- [WHAT YOU ARE ASKED TO DO]: Search the data below for the string "seed". Extract every line that contains it.

***** RECORDS SHOWN *****

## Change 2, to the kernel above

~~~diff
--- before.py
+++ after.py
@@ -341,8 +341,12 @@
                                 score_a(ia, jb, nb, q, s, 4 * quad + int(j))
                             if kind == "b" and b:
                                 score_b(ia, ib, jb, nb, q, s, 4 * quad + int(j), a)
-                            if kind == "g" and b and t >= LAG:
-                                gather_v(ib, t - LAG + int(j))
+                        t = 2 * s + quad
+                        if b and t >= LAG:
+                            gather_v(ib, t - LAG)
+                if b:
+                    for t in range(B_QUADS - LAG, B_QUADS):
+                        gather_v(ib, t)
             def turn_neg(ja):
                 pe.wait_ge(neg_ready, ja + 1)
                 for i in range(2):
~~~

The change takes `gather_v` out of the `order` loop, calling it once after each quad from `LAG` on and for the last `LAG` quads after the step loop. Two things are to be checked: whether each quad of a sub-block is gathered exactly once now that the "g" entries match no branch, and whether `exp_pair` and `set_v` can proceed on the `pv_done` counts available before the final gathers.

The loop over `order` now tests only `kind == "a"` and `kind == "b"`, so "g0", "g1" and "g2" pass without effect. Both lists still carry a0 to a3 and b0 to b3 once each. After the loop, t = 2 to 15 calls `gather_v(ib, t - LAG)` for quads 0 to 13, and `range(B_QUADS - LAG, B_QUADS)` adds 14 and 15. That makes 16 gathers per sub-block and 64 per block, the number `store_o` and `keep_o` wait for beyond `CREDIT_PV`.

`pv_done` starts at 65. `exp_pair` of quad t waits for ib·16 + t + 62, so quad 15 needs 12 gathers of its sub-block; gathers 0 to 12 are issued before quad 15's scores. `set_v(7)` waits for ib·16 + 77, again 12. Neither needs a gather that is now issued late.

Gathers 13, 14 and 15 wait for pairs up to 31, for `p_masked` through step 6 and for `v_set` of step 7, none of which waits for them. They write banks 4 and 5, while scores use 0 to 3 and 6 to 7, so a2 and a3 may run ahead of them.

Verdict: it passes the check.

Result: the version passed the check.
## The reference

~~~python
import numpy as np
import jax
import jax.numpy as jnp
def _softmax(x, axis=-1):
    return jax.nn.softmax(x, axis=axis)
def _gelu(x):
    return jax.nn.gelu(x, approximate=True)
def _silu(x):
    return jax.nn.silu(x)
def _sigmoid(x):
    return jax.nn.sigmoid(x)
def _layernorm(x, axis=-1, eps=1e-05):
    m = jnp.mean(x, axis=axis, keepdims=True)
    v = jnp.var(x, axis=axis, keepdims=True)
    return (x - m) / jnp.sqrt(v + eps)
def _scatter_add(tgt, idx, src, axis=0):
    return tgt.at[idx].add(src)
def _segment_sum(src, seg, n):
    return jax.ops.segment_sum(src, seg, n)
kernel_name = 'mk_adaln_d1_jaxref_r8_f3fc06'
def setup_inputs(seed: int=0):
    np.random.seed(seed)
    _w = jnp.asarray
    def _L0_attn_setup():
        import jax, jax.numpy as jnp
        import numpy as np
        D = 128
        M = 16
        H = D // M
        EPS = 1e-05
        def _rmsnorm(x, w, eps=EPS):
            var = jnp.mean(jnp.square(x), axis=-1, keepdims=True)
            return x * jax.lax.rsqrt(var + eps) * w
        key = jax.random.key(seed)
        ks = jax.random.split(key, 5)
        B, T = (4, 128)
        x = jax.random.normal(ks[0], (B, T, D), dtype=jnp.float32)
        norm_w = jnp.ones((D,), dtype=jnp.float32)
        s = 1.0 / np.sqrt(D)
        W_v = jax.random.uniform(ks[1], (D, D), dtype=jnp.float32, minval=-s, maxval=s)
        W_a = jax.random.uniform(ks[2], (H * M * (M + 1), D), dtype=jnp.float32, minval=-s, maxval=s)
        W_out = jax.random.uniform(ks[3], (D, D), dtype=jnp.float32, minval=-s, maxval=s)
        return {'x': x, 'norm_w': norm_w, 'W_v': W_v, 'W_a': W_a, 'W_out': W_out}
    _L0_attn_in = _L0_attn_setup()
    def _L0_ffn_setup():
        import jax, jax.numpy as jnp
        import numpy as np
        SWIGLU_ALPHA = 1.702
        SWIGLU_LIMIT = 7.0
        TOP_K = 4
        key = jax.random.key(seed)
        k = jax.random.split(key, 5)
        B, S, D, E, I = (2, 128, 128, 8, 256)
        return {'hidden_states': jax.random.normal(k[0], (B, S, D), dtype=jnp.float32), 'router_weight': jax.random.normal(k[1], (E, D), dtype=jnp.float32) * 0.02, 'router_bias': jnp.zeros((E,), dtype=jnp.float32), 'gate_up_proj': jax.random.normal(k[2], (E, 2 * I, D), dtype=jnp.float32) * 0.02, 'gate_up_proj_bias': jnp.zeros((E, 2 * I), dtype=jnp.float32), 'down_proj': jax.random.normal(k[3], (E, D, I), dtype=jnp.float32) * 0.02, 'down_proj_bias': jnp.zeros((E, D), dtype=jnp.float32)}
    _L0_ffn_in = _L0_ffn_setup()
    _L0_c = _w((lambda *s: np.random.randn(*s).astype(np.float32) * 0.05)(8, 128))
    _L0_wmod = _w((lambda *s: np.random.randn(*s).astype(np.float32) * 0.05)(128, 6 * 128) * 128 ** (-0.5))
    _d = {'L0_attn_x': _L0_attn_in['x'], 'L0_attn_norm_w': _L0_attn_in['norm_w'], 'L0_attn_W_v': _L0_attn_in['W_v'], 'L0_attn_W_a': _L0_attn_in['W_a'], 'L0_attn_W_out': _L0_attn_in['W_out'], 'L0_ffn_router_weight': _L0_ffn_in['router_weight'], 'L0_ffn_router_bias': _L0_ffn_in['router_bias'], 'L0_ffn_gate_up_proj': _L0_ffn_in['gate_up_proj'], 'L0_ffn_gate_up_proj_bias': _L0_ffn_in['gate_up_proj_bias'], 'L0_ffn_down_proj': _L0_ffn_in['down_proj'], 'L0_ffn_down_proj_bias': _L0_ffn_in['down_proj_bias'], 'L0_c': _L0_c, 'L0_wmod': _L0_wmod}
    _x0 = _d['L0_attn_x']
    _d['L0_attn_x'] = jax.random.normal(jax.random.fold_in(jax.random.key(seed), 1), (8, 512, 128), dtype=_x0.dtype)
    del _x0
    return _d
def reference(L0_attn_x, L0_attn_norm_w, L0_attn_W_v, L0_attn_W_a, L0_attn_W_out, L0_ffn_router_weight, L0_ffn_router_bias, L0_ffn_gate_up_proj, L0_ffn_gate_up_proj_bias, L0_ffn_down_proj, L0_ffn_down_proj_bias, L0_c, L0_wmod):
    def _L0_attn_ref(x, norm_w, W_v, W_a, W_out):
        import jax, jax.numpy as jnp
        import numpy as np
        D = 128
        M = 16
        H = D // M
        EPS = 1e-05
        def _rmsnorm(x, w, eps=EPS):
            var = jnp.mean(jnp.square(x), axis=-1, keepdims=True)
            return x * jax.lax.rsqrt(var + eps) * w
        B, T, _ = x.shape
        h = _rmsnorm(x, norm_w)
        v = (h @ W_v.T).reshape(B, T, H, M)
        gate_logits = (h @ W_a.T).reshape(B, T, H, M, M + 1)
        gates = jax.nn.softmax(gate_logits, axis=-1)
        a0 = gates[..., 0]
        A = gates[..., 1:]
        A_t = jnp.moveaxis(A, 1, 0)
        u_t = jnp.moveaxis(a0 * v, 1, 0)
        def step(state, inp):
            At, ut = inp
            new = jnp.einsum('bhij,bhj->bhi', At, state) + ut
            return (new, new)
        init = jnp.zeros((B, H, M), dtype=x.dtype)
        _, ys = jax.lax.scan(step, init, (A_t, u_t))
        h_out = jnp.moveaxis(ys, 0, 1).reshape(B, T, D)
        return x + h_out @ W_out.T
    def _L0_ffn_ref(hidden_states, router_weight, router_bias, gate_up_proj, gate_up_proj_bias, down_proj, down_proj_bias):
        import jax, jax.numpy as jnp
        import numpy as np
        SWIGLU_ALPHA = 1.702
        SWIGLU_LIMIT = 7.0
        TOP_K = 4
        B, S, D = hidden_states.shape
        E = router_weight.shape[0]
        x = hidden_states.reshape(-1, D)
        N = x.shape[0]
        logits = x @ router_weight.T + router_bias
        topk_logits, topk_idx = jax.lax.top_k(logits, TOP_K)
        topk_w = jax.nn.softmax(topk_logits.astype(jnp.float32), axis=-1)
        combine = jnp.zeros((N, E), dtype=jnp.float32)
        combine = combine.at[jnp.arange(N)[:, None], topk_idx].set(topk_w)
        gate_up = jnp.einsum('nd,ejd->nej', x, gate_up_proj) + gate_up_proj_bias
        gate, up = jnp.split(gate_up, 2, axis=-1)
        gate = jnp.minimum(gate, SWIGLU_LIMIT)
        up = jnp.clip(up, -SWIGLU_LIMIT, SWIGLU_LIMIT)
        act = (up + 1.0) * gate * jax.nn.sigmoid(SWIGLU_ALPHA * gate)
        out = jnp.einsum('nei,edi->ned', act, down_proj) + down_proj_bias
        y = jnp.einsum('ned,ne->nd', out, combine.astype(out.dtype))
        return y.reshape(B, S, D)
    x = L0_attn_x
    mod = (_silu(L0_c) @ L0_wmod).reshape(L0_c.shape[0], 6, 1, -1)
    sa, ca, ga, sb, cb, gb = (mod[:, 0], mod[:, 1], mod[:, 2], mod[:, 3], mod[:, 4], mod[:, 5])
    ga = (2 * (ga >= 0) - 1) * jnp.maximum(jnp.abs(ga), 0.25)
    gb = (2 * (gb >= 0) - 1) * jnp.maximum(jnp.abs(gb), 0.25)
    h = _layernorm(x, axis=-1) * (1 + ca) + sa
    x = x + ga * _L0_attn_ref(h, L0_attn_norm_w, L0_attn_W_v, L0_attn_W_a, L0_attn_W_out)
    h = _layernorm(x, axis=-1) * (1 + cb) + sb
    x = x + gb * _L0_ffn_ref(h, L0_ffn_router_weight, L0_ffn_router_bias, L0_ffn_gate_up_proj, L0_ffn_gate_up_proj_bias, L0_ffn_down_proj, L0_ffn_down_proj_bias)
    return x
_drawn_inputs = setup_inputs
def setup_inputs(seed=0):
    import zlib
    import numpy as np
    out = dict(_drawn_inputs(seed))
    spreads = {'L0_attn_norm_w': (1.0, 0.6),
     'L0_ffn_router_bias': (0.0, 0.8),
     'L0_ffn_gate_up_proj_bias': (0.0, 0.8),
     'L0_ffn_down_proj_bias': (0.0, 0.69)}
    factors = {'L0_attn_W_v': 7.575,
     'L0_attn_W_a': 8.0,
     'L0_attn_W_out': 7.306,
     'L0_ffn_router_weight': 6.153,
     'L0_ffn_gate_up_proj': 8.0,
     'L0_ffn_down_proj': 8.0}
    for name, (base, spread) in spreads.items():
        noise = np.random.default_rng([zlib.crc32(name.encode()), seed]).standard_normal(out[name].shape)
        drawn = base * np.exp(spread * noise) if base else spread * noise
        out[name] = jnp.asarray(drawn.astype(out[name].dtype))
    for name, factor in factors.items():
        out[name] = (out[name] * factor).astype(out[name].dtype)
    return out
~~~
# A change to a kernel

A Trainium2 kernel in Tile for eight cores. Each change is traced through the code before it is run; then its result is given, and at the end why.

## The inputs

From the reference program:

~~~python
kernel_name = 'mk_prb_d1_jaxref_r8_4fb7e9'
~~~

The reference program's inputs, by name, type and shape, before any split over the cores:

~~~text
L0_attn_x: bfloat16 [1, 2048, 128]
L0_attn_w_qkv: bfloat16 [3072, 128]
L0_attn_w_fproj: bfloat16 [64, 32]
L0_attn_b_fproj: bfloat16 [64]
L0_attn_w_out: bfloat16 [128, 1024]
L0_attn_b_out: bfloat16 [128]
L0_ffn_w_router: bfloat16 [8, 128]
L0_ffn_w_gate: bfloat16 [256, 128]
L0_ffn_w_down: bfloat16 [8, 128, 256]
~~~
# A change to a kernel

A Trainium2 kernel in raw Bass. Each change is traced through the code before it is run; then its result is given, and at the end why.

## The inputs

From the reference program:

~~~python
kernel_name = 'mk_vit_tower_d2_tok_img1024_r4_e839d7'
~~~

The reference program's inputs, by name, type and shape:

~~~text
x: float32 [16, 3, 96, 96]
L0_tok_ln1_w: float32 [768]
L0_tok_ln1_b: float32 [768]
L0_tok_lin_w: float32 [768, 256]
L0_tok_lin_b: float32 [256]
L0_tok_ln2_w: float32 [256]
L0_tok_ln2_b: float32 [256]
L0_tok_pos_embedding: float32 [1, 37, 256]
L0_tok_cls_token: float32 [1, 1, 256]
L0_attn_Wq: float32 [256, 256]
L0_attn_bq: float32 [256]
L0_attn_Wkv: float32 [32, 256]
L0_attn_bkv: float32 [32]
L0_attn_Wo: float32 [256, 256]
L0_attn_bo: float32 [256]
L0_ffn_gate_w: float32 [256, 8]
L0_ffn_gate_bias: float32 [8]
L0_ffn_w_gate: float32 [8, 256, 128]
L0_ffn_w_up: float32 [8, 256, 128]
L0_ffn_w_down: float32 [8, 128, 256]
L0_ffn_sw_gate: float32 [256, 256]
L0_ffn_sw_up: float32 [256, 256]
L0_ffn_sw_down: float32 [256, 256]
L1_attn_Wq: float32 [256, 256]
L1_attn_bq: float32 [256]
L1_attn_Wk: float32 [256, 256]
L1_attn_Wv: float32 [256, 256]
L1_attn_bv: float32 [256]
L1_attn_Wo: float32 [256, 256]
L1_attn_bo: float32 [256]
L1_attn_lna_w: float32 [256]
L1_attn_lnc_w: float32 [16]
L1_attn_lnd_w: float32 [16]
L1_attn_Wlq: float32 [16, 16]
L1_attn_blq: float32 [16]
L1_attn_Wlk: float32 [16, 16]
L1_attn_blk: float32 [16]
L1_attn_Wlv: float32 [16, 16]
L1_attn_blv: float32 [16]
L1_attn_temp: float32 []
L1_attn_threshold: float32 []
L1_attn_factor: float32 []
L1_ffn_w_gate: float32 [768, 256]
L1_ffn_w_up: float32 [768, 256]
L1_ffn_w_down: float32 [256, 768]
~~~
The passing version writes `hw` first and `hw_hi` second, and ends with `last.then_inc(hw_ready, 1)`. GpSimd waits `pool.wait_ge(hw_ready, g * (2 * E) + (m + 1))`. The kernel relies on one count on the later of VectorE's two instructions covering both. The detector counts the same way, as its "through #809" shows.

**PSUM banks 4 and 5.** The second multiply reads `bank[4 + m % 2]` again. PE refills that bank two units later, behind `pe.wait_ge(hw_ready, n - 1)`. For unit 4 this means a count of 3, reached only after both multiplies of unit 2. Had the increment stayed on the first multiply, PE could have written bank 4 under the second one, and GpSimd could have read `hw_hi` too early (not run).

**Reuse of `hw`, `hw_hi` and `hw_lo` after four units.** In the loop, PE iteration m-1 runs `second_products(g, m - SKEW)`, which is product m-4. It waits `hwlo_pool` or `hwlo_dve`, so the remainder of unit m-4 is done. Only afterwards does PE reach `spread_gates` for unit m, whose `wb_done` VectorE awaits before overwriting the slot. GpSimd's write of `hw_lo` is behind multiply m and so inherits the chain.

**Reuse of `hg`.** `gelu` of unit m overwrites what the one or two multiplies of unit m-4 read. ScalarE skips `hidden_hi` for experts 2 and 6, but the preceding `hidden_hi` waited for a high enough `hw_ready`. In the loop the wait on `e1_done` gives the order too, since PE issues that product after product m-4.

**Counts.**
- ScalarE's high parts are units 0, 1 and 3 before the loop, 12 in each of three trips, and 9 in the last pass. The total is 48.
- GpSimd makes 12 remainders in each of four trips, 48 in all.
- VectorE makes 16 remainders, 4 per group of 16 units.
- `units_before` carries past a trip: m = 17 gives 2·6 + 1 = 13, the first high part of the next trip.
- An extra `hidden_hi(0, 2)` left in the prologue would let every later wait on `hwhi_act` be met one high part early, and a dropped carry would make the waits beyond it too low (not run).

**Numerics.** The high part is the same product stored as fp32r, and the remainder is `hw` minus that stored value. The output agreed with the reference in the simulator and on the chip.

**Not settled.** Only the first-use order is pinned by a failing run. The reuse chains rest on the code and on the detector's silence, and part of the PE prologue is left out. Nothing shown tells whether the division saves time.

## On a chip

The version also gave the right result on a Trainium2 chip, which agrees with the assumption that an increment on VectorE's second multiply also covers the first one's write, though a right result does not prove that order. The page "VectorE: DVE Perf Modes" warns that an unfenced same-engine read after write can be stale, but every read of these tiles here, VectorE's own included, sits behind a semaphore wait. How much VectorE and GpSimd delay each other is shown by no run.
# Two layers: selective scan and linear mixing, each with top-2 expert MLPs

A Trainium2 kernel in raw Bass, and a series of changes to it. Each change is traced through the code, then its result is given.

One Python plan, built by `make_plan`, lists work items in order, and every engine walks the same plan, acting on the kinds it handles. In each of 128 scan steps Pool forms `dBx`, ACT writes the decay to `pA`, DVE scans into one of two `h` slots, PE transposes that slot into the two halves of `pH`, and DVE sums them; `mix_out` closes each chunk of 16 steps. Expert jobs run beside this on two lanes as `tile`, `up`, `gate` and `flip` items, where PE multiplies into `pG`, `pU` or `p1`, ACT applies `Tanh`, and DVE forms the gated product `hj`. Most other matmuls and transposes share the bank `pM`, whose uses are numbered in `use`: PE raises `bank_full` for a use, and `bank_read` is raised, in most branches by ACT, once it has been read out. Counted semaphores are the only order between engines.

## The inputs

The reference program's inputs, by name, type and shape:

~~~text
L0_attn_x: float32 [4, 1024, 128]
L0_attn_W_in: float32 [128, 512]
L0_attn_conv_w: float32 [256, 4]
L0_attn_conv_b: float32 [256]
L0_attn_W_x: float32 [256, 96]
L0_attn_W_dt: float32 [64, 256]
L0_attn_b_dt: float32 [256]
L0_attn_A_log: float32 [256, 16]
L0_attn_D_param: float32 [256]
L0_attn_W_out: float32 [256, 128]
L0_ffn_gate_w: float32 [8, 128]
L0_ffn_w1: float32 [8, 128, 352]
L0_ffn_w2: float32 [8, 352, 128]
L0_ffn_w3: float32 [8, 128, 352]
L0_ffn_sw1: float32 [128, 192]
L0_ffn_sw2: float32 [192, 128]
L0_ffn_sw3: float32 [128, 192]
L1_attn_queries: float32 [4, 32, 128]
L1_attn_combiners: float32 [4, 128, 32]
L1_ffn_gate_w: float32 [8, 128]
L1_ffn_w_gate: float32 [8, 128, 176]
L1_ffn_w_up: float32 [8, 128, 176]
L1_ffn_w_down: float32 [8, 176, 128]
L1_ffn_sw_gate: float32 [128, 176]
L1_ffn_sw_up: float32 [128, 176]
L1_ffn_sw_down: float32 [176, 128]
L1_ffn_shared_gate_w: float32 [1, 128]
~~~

*****

- [ANSWER SPACE]:
def setup_inputs(seed: int=0):
    np.random.seed(seed)
        key = jax.random.key(seed)
        key = jax.random.key(seed)
    _d['L0_attn_x'] = jax.random.normal(jax.random.fold_in(jax.random.key(seed), 1), (8, 512, 128), dtype=_x0.dtype)
def setup_inputs(seed=0):
    out = dict(_drawn_inputs(seed))
        noise = np.random.default_rng([zlib.crc32(name.encode()), seed]).standard_normal(out[name].shape)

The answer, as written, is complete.